StarCraft + Expansion
Warcraft 3 Expansions (and rerelease of WC2)
Diablo 2 + Expansion
World of Warcraft + Expansions

Is that right?
I wonder how many games were released by any other comparable sized publisher over the same time period
 

Joni

Member
So

StarCraft + Expansion
Warcraft 3 Expansions (and rerelease of WC2)
Diablo 2 + Expansion
World of Warcraft + Expansions

Is that right?
I wonder how many games were released by any other comparable sized publisher over the same time period

Warcraft III: Reign of Chaos is the actual Warcraft III. So in ten years this developer made four major games including an MMO and major expansions for them. That is very good for a developer. And it is very hard to argue about their quality when before the Vivendi buyout they made games like the Mac port of MicroLeague Baseball and Rock n' Roll Racing. It says nothing about how Ubisoft will be under the new Vivendi, but it would be retconning history to claim Blizzard wasn't anything but great in that period.
 

Thud

Member
Maybe you should have shown something creative, like a UbiArt game?

Anyway I think it would be bad for its employees, so yes something has to happen.
 

Coffinhal

Member
Market has rules.
I understand that he doesn't want to lose control of his company as a founder but the creativity excuse is pure bullshit.

Most of you don't know Vivendi as it is known in France. They would replace every important executive by accountants who'll only care about numbers and "synergies" with the other Vivendi brands. Problem is they have no expertise whatsoever in the gaming industry and only want to grow big, while not carrying about their own people or their consumers. In the recent year they broke the French TV Canal+ by firing every senior executive, killing the best shows and creating an atmosphere that let its known stars to go to other channels, while losing subscribers. That means that Ubisoft will probably lose lots of talented developers, will focus on 2-3 big brands and won't release smaller games or new IPs because, yeah, it needs a particular policy that promotes creativity to create them (there is an editorial team based in France that is in charge of controlling the quality of every game, test new IPs). Vivendi probably believes video games can be made like electrical cares or toothbrush.
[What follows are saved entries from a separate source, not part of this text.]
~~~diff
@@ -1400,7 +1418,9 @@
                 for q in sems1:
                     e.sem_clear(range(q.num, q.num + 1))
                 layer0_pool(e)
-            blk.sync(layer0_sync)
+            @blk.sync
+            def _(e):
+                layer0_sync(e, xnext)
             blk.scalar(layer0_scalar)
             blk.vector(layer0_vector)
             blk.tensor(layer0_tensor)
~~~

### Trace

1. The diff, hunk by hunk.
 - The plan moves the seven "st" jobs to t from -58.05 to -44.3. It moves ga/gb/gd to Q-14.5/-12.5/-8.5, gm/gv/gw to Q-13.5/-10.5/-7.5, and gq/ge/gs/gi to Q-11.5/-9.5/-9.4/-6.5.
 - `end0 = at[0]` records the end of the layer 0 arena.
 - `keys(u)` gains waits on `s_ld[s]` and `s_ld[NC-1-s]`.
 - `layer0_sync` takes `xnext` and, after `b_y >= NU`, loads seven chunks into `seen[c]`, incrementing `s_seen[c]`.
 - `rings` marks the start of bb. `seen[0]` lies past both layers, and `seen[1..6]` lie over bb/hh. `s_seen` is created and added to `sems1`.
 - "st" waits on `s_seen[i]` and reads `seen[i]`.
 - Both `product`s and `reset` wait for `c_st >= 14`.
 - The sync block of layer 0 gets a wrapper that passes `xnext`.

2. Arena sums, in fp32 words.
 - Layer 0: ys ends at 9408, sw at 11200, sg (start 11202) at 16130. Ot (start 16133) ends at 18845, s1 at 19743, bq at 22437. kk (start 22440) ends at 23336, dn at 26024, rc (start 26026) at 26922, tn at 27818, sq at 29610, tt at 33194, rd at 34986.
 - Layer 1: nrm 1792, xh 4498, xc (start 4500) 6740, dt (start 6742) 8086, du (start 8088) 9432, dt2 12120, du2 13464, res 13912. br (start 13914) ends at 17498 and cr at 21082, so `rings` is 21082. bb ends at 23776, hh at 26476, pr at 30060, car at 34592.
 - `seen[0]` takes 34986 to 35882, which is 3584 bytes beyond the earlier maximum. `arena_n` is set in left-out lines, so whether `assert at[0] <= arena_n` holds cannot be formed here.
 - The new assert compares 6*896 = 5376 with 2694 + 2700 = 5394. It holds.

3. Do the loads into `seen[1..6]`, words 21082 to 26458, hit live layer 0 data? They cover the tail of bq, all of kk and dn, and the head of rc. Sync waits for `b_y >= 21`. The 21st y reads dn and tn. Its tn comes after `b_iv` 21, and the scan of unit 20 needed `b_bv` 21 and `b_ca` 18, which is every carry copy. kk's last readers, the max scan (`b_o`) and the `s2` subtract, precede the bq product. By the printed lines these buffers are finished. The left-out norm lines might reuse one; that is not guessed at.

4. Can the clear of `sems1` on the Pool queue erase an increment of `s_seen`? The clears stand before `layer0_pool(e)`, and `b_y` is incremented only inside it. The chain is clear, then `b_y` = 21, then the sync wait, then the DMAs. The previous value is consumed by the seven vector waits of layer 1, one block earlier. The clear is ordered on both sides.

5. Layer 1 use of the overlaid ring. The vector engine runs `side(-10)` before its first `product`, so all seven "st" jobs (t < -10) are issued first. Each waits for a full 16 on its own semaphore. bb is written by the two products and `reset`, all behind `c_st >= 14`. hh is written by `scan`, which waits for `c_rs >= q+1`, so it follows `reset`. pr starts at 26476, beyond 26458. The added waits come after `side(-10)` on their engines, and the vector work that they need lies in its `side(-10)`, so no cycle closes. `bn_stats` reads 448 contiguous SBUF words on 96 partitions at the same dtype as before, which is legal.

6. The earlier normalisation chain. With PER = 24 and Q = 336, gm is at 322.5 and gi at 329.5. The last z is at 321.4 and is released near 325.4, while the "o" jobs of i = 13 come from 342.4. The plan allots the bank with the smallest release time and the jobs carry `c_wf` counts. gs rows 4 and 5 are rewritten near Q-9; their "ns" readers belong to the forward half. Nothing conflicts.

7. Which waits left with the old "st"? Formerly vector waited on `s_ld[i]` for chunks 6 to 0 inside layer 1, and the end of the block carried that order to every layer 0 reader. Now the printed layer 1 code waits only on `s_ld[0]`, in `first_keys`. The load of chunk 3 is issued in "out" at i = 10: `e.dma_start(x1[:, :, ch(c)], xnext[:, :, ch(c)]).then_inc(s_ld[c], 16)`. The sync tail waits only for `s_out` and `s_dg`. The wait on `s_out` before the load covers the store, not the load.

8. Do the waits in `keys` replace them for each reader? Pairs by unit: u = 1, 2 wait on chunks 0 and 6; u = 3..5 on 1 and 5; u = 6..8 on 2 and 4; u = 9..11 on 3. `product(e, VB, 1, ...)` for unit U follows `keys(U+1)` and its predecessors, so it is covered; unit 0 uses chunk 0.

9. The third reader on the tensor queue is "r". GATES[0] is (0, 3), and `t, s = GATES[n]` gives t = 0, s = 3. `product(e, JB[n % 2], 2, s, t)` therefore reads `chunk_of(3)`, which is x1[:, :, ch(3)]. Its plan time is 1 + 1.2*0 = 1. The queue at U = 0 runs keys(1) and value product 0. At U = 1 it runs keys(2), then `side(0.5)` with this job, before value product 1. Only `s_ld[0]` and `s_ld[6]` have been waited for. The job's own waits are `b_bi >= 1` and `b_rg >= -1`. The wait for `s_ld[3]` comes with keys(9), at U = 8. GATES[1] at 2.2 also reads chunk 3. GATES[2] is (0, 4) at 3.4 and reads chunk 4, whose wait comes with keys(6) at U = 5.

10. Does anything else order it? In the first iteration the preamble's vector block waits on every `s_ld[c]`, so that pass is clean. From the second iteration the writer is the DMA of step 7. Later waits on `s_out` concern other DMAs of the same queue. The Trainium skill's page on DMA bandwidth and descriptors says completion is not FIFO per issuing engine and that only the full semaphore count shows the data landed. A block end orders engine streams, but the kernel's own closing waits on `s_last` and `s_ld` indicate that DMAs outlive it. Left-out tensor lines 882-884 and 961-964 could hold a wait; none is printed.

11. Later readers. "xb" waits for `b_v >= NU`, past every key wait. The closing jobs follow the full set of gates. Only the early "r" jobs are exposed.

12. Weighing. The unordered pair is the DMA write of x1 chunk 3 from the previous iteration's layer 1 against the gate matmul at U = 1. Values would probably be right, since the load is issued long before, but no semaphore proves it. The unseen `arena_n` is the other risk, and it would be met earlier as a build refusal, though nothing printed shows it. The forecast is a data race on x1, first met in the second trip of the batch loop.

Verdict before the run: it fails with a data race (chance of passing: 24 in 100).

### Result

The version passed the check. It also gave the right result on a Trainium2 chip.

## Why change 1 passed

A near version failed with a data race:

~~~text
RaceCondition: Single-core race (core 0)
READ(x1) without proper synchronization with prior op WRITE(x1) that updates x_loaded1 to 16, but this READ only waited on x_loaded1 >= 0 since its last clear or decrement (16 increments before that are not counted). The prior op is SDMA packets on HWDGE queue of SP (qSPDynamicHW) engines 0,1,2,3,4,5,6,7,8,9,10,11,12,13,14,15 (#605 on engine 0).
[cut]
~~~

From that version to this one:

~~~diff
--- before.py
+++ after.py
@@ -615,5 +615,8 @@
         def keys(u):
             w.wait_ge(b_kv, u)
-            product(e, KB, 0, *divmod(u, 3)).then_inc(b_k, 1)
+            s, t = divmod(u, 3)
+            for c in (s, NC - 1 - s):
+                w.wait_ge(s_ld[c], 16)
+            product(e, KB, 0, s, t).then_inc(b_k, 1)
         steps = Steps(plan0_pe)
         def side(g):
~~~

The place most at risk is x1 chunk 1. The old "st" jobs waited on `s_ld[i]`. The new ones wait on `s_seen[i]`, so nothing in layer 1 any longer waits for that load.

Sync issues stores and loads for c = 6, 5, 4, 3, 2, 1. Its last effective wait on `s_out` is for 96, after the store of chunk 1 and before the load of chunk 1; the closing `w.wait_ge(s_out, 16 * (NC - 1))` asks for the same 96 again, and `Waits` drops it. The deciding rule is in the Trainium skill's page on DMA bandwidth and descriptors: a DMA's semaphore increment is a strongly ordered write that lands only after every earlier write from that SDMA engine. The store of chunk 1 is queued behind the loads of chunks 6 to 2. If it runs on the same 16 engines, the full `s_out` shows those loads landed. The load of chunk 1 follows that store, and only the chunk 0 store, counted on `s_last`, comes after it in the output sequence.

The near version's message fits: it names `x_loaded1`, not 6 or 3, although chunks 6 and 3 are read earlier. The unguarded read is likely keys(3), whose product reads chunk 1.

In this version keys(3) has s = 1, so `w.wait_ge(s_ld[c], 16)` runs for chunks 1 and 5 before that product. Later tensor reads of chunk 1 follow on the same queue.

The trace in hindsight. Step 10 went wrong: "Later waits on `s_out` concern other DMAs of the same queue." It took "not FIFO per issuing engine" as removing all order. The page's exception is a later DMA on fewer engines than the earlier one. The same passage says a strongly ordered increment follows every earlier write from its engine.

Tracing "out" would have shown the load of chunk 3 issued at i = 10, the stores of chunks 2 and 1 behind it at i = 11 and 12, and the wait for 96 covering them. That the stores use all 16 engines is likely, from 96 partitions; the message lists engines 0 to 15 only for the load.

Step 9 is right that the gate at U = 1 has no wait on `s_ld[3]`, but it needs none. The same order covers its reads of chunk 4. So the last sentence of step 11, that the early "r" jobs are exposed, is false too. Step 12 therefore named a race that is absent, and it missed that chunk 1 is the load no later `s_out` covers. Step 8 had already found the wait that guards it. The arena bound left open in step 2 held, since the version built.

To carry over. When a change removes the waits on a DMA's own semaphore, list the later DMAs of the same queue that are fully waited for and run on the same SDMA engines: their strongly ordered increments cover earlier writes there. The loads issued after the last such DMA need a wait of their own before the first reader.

Maybe you should have shown something creative, like a UbiArt game?

Grow Up ? It's a sequel but it was here.

Steep was a pleasant surprise too, and a risked bet for Ubisoft
 

WaterAstro

Member
Is this a joke? Blizzard game quality has taken a nosedive after the Vivendi acquisition.

Ubisoft might not have a lot to lose there, though.

Uuuuuh What?

Starcraft, Diablo 2, Warcraft 3, World of Warcraft was made in that time.

Nosedive is when Activision came into ownership.
 

Agent_4Seven

Tears of Nintendo
You know what guys, if Vivendi had plans to takeover CDRP for example then I would be extremely unhappy and extremely disappointed. But Ubisoft...? I could care less about them and about their games in general along with their creative impotence which they're so trying to protect and defend like they really have something significant / really important to protect and defend.

This company only has good concepts and ABSOLUTE ZERO well implemented games in recent history (with very few exceptions and really well done games I care about such as Blacklist, Siege, recent major Rayman games and South Park - which they simply bought from THQ btw). Oh, and don't get me started on AC games.

All I care about from them right now is the new South Park game and maybe future SC game, the rest of their half done games / the same games with different numbers / concepts can go to hell. I realize that there's a lot of fans around the world who likes their games, but personaly I just don't give a flying F about Ubisoft... for the most part... with a very few exceptions and selected games / franchises I care about.